=== WHAT IS NEEDED ===
Search the material for "lambda" and copy each line in which it is found.
::: DATA
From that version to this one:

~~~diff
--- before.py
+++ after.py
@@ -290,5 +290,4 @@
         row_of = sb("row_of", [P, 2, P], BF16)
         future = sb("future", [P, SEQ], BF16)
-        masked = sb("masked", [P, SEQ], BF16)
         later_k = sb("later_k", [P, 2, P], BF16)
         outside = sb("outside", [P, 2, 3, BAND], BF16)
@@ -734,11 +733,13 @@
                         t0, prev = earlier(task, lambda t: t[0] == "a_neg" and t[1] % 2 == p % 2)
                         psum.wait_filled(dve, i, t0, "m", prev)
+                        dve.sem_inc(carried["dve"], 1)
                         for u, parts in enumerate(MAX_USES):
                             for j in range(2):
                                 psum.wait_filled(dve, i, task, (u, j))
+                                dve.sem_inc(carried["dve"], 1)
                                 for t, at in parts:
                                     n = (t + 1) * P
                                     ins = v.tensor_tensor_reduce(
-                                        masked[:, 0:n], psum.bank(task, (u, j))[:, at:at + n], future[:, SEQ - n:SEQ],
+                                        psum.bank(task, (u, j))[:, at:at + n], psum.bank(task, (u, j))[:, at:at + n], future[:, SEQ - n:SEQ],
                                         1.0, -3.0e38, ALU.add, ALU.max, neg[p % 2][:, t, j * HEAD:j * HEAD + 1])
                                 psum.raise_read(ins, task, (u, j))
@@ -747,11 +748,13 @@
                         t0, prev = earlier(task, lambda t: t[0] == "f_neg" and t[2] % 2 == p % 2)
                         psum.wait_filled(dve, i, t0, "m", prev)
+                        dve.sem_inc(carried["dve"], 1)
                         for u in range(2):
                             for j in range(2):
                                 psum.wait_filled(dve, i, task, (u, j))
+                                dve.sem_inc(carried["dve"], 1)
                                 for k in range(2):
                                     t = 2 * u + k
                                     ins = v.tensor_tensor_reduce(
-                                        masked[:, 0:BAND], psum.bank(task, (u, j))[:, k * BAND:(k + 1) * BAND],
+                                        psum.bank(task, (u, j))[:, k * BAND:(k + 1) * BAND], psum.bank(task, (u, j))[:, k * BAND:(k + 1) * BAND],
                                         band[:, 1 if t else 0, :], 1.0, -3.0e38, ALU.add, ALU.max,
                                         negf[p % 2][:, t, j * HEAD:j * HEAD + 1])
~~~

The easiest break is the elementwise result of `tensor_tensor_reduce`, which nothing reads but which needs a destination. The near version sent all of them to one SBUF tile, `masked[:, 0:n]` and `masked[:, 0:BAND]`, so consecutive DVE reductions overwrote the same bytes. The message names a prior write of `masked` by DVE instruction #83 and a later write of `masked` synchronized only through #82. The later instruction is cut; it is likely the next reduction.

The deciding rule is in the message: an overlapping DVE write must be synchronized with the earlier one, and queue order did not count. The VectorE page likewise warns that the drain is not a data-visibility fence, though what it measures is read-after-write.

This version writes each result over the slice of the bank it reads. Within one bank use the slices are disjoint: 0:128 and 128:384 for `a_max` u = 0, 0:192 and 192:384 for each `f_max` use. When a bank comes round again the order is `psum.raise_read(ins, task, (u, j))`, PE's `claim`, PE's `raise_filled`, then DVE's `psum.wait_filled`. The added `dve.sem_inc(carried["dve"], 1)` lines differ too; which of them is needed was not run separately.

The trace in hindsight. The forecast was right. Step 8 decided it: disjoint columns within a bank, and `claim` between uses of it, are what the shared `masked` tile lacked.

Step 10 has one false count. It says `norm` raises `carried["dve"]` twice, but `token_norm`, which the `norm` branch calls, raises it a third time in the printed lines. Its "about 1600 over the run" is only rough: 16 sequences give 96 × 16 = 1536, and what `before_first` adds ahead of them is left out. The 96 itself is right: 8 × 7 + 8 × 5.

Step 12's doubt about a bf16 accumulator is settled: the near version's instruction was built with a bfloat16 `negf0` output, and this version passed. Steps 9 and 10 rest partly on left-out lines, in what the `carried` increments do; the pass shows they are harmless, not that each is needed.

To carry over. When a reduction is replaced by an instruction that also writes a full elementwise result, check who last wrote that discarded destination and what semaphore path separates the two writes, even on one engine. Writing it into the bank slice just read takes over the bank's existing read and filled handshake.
::::::
=== RESULT OF THE TASK ===
                         t0, prev = earlier(task, lambda t: t[0] == "a_neg" and t[1] % 2 == p % 2)
                         t0, prev = earlier(task, lambda t: t[0] == "f_neg" and t[2] % 2 == p % 2)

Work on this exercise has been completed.